How to Tell if the Facility You’re Dealing with is Ethical

Evaluating ethical standards

Due diligence means asking questions on multiple channels: Talking to colleagues, facility alumni, checking accreditations and memberships, reading reviews and searching individual provider names for disciplinary histories.

When we’re seeking a new facility for a client in need, or dealing with a provider you haven’t worked with before, you worry whether your client will really get what they need. Is this facility safe? Will they provide what they promise? Finding ways to evaluate a facility is important to your client care, and in this article we look at a few resources that can help you in the process.

You can look to see if the facility is a member of The National Association of Addiction Treatment Providers (NAATP). NAATP is a values-forward professional association, and as such its membership is not only peer monitored but self-selected. Out of more than 25,000 facilities in the US, NAATP membership is 3000.

There are also organizations which serve to audit facilities according to guidelines and standards which – again – are voluntary, but vital. Look for certifications from The Joint Commission (JCAHO), which certifies healthcare facilities under different subheadings, or The Commission on the Accreditation of Rehabilitation Facilities ( CARF), a smaller and more specialized umbrella. Both JCAHO and CARF have strict criteria that cover not only the clinical side but how the facility is actually run. i.e. housekeeping, maintenance of the grounds, employment practices, financial practice, and quality insurance.

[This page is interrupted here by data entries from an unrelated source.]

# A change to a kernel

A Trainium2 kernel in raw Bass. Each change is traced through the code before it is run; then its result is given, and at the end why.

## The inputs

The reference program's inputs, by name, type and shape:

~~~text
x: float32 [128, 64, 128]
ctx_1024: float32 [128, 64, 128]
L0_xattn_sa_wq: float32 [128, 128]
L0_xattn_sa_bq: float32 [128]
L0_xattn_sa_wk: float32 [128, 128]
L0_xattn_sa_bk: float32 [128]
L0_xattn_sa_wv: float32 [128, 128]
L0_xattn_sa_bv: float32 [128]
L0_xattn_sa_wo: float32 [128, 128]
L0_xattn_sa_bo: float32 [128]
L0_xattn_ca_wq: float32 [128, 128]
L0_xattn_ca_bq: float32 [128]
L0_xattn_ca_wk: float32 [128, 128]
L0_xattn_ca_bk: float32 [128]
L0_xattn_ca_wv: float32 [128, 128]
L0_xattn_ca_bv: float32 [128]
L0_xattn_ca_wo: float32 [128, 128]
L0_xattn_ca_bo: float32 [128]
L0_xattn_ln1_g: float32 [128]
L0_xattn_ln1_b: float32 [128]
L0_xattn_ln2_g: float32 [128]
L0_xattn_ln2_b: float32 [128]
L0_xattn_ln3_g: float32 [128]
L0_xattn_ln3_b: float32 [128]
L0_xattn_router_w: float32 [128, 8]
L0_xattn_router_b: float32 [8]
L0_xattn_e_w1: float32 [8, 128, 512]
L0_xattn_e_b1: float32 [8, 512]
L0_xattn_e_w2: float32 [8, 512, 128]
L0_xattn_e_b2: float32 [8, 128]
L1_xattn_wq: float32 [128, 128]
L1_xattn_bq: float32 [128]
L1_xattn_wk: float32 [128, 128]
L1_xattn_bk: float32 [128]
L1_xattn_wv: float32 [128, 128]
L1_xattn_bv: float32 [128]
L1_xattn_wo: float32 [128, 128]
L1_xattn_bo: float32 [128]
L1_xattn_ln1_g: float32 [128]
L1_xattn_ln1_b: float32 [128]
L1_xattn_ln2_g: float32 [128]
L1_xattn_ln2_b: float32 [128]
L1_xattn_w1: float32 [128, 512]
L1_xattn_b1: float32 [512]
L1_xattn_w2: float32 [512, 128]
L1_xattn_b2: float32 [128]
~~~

To be in good standing with JCAHO and CARF, a facility passes an initial evaluation and are accredited for limited times, with a standard audit process for recertification.

The GET HELP® Council of Standards is based on these programs and is cultivating a broad, holistic standard of care that nurtures continued improvement. We hope that within our ecosystem providers work together not only to enforce standards but to improve them, and to collaborate on improving best practices across the ecosystem. Just as a rising tide lifts all boats, we know that a rising standard improves our industry and our outcomes for the clients who need us most.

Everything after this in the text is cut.